Your task.
Could you copy every line of the data that contains the word "only"?

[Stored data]
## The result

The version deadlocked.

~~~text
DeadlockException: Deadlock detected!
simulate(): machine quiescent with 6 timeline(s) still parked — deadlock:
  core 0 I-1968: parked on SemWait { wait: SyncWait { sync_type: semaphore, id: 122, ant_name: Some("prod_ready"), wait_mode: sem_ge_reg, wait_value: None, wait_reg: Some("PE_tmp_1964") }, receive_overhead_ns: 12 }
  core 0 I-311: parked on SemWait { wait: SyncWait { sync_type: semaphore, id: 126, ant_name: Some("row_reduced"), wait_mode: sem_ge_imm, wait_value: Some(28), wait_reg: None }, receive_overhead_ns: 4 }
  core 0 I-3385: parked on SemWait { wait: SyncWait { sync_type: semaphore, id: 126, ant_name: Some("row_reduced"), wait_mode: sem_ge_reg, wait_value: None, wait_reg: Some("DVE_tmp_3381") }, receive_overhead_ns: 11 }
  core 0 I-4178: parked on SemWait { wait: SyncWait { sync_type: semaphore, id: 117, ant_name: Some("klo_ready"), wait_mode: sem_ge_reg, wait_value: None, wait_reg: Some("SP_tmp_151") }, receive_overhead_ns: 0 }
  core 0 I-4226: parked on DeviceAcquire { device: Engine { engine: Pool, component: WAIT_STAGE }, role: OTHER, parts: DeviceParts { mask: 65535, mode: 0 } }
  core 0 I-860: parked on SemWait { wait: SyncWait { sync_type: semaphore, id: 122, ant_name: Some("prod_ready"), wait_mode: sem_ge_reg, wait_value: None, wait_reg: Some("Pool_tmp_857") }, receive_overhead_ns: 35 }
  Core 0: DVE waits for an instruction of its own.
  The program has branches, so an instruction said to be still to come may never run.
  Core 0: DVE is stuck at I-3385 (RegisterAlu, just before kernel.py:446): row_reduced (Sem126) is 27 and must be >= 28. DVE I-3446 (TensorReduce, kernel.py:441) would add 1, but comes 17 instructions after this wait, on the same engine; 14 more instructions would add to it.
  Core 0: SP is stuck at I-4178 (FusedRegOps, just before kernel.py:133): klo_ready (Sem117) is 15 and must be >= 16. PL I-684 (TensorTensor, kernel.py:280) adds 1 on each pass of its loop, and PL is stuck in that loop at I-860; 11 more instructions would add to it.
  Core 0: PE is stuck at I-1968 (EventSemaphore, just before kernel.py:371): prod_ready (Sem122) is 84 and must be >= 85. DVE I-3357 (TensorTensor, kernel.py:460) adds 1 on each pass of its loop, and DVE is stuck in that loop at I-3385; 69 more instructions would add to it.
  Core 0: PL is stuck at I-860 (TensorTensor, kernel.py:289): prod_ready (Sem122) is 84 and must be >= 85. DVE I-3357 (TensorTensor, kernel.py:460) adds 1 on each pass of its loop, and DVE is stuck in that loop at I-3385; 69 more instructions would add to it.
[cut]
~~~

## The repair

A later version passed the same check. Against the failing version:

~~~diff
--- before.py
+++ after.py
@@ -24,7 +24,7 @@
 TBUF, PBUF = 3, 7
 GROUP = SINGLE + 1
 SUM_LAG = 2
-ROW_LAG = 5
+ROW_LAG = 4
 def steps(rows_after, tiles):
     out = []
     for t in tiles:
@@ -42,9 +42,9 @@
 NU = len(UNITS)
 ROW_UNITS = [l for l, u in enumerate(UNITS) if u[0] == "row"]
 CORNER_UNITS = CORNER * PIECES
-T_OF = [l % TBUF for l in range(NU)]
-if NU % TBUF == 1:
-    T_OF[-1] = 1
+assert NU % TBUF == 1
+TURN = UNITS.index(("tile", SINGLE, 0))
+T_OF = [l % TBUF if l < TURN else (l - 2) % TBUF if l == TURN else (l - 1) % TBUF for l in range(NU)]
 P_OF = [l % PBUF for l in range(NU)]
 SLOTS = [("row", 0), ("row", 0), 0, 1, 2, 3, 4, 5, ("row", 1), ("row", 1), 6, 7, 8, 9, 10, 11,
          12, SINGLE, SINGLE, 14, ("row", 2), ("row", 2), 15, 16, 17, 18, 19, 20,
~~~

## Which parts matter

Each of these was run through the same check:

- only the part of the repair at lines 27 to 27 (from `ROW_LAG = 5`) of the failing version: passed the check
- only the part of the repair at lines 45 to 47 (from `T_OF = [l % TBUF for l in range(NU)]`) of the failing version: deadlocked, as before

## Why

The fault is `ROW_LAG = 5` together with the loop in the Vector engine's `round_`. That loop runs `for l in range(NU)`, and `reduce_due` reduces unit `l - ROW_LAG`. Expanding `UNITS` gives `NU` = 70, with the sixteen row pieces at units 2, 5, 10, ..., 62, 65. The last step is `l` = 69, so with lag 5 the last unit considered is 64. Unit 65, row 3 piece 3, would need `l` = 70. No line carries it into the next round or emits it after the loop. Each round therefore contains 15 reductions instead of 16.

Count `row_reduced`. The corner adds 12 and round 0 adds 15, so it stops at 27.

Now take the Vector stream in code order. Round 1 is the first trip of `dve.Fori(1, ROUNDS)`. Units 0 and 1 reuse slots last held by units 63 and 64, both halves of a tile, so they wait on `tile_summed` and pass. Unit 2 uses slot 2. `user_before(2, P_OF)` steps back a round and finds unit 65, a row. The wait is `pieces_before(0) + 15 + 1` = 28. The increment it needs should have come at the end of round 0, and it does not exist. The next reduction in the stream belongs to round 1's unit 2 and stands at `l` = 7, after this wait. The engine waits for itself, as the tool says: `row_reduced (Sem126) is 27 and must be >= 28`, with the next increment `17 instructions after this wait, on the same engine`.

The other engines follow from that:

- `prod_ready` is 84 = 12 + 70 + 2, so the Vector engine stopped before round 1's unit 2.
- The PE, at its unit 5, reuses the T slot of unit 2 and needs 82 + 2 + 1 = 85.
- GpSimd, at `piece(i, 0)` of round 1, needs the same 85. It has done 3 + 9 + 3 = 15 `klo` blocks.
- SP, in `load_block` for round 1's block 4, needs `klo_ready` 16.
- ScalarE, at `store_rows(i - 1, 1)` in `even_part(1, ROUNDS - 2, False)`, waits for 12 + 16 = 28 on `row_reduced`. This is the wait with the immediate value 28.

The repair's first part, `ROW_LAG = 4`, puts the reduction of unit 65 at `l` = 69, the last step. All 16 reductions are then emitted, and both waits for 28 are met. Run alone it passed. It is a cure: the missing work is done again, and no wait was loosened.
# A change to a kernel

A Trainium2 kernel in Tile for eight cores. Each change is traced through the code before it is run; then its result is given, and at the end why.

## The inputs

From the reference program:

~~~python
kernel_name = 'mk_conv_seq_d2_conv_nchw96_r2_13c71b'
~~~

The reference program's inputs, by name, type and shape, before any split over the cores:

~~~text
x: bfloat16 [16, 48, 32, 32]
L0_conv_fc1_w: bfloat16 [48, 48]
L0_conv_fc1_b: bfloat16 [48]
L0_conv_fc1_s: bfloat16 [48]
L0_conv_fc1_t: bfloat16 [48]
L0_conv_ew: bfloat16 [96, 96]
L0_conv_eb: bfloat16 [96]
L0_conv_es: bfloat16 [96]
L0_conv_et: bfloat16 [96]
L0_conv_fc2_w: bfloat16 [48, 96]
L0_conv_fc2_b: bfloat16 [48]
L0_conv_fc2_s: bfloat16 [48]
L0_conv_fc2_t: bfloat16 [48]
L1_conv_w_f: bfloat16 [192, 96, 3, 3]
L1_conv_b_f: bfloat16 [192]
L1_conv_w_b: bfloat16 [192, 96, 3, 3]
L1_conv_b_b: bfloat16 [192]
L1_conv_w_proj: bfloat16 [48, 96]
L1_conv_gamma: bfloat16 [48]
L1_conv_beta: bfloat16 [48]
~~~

Answer space.
- only the part of the repair at lines 27 to 27 (from `ROW_LAG = 5`) of the failing version: passed the check
- only the part of the repair at lines 45 to 47 (from `T_OF = [l % TBUF for l in range(NU)]`) of the failing version: deadlocked, as before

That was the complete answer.